Palocci had resigned in disgrace in 2006 after he was seen frequenting a house where politicians received bribes and held all-night sex parties. As president, Rousseff named him her chief of staff.

Despite that pick, Brazilians took note when Rousseff ousted Palocci and dozens of others accused of misconduct. Her approval rating soared to 71 percent in September, thanks largely to the perception that she was taking on entrenched corruption, according to the Ibope polling institute.

Rousseff's approach prompted an erosion in legislative support among allied parties, but Castello Branco said the push for clean government was under way.

"She awakened a sense among Brazilians that maybe the cleaning could happen not just in one room, but in the whole house," he said.
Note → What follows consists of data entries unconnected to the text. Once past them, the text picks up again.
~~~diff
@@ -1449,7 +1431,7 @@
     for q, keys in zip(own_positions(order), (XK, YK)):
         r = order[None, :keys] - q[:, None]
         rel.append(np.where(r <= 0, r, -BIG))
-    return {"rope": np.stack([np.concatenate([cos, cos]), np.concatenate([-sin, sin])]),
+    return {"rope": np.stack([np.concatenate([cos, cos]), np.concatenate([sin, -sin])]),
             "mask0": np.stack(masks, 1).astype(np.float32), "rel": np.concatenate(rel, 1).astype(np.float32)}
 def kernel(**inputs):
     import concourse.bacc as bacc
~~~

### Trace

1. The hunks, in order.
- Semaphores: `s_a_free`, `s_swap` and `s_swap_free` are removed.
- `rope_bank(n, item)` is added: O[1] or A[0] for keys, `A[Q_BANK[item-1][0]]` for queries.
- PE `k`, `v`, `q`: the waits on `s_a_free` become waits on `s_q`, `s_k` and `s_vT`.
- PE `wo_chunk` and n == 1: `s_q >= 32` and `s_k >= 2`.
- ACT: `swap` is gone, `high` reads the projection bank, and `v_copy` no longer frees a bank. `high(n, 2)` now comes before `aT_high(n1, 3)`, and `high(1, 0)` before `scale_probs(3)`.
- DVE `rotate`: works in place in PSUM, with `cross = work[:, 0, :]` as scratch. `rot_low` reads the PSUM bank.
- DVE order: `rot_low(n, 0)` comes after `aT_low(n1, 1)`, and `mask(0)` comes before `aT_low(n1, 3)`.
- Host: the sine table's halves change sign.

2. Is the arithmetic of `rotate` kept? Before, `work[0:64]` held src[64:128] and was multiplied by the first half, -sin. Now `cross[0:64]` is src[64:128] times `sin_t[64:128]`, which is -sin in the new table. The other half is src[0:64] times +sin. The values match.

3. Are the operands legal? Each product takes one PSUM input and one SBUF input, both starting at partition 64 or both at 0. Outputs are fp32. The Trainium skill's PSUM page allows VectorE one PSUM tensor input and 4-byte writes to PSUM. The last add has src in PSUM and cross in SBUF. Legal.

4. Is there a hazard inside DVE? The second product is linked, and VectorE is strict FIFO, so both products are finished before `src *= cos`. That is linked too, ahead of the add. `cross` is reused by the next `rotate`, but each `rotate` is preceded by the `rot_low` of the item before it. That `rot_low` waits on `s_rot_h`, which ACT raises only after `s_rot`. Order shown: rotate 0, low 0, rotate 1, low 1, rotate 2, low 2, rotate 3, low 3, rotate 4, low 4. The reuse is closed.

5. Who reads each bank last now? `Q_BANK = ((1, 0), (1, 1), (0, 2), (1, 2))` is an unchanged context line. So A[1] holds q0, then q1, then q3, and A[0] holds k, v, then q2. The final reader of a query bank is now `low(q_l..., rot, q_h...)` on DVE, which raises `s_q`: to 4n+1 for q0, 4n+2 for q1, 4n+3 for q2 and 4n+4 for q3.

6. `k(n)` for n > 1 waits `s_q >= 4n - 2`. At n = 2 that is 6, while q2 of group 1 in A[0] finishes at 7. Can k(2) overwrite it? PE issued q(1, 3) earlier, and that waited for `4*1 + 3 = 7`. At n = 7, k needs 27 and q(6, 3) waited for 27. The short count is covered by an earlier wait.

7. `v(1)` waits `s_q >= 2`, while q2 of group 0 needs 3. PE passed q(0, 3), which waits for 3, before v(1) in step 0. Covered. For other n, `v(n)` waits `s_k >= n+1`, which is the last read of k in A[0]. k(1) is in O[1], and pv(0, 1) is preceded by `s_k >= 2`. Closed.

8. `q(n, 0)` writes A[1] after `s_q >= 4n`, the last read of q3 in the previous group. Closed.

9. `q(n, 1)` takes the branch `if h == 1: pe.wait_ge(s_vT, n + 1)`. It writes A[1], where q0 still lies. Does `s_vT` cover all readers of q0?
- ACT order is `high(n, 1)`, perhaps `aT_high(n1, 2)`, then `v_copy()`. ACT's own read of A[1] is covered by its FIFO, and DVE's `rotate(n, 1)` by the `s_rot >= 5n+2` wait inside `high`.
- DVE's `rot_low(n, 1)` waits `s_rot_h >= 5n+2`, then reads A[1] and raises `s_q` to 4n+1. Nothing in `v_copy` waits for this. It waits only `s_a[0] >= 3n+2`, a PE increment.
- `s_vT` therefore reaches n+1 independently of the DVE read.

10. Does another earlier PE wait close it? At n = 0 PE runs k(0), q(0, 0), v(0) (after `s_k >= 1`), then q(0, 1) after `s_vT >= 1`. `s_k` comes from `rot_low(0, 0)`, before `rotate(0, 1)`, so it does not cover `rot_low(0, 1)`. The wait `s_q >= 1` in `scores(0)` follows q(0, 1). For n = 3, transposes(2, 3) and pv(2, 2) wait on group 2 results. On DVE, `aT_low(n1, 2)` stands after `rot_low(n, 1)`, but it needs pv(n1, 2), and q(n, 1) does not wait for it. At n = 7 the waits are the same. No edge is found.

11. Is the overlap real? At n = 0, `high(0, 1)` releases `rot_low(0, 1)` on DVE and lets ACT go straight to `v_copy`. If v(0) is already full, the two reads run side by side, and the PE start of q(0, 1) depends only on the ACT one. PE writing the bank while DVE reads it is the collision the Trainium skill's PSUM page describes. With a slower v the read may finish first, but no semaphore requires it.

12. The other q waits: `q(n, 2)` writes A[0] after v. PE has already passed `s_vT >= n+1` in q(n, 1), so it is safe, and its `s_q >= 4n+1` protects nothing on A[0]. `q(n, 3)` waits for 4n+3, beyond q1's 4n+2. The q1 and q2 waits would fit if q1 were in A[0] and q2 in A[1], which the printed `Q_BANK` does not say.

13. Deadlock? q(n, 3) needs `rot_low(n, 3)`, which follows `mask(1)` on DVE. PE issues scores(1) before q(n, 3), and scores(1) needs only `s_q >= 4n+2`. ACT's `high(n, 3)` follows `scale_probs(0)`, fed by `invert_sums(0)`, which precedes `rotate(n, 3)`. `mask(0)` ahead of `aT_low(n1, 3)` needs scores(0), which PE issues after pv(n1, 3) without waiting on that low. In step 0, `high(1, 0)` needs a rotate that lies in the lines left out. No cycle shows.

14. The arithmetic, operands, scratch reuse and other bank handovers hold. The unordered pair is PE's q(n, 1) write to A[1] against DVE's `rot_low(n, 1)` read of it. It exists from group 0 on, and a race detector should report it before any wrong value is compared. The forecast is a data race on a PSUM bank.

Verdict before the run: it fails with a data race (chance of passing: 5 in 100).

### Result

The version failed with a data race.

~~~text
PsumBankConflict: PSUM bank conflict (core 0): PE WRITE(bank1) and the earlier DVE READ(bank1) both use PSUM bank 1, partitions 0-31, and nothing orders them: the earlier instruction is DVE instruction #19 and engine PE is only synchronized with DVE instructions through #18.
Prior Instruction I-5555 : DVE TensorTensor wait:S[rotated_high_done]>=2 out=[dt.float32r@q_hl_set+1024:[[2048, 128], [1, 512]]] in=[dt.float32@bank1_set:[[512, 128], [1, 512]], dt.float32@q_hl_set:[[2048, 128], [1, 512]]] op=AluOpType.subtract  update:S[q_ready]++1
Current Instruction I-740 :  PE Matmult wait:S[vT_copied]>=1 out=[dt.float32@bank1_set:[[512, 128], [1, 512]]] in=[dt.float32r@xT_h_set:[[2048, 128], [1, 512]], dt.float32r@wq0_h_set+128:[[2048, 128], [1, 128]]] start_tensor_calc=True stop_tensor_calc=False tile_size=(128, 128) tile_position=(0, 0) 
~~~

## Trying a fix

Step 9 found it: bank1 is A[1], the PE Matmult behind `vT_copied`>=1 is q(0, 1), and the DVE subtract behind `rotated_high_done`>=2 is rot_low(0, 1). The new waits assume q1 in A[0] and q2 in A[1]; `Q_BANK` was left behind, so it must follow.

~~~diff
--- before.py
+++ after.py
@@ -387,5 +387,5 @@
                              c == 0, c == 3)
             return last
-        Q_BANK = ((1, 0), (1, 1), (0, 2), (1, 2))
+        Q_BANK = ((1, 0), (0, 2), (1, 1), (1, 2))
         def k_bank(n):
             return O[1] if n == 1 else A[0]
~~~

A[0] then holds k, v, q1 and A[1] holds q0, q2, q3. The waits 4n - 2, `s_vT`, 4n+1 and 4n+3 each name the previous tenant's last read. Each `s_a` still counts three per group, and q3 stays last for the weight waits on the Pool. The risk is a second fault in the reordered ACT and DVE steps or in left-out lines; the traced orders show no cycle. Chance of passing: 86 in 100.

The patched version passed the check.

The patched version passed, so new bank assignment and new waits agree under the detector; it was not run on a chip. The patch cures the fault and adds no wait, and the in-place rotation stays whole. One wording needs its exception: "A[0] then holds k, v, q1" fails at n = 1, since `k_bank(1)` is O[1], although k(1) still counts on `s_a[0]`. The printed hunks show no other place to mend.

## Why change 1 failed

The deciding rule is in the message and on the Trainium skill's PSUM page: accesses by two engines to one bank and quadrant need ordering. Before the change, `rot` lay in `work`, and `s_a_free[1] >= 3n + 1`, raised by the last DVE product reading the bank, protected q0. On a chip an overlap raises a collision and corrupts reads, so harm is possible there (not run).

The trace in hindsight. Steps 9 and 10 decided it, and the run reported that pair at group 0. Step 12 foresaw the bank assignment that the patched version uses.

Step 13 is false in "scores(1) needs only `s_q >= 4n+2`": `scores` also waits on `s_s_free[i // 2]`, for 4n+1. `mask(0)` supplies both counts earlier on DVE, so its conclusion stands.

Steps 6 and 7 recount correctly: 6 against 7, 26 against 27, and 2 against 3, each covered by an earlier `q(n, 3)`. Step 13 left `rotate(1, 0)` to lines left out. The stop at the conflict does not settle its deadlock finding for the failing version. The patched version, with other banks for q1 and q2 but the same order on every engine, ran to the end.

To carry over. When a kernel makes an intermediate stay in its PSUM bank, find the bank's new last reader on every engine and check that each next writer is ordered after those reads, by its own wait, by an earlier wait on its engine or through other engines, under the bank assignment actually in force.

A wide range of groups joined in the movement, from the Federation of Industry of the State of Rio de Janeiro to the National Conference of Brazilian Bishops. A group of lawmakers dedicated to the cause in Congress dusted off 21 bills that target corruption, some having been stuck in the process for more than 15 years.

"It's our job to take the ball from these popular movements and kick it into the goal," said Rep. Francisco Praciano of Amazonas state, coordinator of the 50-member anti-corruption caucus. "For this to work, it needs to have several fronts."

Castello Branco said such actions should only be a start in changing Brazil for good: Society must remain engaged for the anti-corruption movement to produce real results.

"There is no police, no federal accounting investigation, that will fight corruption with the intensity that it deserves if the public is not behind them," he said. "We have to start thinking of the next steps. This can't be just words."